## EXERCISE
In the listing below, transcribe the line that contains "- GpSimd's 128x800" and all lines following it, ending with the last line. Add nothing.

## THE DATA
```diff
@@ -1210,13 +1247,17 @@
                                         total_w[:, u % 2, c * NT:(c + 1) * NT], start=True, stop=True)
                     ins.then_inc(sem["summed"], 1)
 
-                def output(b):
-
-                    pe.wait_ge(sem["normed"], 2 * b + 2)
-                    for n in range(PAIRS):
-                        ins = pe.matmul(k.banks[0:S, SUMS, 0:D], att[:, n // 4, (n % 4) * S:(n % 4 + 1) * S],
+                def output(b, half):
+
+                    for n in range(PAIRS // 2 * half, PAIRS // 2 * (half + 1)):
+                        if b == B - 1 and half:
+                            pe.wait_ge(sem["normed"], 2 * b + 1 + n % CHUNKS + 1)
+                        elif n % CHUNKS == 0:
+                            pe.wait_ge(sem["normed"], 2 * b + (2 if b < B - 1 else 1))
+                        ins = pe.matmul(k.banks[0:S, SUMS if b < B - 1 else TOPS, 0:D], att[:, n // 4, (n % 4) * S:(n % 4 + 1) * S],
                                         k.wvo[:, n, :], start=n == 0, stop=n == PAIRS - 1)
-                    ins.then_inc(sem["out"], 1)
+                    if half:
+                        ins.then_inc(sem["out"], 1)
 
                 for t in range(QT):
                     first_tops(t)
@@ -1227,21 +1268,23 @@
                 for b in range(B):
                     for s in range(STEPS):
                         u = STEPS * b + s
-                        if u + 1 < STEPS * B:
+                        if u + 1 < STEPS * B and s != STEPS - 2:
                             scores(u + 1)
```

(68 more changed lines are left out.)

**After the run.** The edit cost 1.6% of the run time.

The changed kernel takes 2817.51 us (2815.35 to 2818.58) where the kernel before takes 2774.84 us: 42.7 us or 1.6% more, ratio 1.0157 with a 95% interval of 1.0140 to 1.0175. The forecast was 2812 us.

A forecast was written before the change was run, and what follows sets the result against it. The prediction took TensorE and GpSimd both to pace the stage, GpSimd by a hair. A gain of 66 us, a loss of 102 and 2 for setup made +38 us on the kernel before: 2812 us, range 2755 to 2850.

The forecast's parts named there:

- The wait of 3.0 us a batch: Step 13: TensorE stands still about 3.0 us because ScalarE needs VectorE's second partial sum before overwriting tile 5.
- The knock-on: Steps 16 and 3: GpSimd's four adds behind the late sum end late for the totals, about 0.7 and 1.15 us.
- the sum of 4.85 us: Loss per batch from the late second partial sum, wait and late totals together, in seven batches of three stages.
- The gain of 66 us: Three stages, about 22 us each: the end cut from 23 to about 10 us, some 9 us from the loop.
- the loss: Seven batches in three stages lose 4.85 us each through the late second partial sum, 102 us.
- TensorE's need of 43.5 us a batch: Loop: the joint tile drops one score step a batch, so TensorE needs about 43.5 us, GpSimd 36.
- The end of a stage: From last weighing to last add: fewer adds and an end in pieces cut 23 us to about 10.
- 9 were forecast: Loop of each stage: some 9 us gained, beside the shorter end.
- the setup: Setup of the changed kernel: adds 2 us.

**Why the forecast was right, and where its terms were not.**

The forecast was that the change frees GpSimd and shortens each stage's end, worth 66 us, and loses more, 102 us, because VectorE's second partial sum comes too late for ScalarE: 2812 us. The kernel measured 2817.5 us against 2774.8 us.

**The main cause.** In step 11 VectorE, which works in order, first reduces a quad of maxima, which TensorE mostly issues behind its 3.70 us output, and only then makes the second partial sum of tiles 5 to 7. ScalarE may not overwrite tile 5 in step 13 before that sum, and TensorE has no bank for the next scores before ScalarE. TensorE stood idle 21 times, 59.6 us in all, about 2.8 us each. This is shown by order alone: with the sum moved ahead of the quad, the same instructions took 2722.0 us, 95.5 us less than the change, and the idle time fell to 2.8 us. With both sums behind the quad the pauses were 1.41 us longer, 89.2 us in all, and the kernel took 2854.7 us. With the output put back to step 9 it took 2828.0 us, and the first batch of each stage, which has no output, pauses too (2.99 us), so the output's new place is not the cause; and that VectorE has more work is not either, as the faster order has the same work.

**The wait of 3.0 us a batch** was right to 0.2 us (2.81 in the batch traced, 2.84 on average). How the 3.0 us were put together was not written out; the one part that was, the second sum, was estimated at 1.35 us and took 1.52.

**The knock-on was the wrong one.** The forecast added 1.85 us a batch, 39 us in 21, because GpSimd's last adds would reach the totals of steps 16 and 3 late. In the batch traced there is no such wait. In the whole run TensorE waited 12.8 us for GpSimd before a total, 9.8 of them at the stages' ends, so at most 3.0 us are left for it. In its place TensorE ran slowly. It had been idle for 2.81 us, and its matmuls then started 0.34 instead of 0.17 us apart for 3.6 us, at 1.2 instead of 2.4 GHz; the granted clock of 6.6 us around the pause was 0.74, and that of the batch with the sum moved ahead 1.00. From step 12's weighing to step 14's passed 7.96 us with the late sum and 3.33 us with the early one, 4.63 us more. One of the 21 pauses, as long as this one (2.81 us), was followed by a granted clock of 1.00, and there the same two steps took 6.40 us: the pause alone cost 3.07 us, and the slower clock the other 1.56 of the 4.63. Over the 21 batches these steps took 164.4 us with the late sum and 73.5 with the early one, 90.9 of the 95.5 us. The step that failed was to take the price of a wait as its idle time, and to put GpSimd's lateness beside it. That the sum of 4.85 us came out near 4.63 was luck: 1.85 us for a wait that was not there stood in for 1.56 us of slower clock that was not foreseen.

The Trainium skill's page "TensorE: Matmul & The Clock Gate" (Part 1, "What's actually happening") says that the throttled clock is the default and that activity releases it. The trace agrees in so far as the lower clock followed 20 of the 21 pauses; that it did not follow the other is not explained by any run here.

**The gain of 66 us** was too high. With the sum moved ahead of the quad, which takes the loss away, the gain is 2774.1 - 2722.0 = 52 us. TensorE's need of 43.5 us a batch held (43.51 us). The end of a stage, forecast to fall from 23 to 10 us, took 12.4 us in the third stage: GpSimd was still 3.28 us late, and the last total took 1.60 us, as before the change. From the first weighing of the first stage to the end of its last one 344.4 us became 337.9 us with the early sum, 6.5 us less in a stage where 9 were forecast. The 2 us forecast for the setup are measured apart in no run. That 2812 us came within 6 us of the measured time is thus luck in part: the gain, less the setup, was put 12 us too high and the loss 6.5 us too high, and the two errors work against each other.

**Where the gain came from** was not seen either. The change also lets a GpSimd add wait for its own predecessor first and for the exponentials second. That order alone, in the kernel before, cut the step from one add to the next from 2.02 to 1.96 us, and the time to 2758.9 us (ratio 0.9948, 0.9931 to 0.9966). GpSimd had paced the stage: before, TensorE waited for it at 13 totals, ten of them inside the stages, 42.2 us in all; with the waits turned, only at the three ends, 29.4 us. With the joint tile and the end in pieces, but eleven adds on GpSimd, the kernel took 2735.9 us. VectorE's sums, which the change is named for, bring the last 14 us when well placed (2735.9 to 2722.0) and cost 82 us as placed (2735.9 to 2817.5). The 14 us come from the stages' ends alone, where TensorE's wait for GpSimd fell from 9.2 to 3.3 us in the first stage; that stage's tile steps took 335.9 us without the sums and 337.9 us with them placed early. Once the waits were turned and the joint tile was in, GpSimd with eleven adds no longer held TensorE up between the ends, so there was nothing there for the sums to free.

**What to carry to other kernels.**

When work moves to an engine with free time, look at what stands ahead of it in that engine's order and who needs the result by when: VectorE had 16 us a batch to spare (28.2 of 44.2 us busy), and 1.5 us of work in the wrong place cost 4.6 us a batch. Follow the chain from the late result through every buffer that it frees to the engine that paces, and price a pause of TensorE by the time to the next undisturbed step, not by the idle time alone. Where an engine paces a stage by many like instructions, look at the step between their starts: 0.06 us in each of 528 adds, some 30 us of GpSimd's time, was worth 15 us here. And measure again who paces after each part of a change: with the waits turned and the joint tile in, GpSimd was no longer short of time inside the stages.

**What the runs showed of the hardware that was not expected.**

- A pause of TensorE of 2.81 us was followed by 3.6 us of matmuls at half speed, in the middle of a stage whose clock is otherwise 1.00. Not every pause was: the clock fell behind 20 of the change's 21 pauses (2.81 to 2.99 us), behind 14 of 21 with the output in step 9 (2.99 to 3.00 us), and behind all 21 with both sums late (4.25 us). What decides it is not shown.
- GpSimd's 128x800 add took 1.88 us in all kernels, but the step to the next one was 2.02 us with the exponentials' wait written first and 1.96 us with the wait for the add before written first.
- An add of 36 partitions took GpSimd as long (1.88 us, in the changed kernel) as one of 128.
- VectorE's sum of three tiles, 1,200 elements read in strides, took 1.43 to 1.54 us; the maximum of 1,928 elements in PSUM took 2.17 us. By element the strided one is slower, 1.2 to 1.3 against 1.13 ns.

## WORKED SOLUTION
- GpSimd's 128x800 add took 1.88 us in all kernels, but the step to the next one was 2.02 us with the exponentials' wait written first and 1.96 us with the wait for the add before written first.
- An add of 36 partitions took GpSimd as long (1.88 us, in the changed kernel) as one of 128.
- VectorE's sum of three tiles, 1,200 elements read in strides, took 1.43 to 1.54 us; the maximum of 1,928 elements in PSUM took 2.17 us. By element the strided one is slower, 1.2 to 1.3 against 1.13 ns.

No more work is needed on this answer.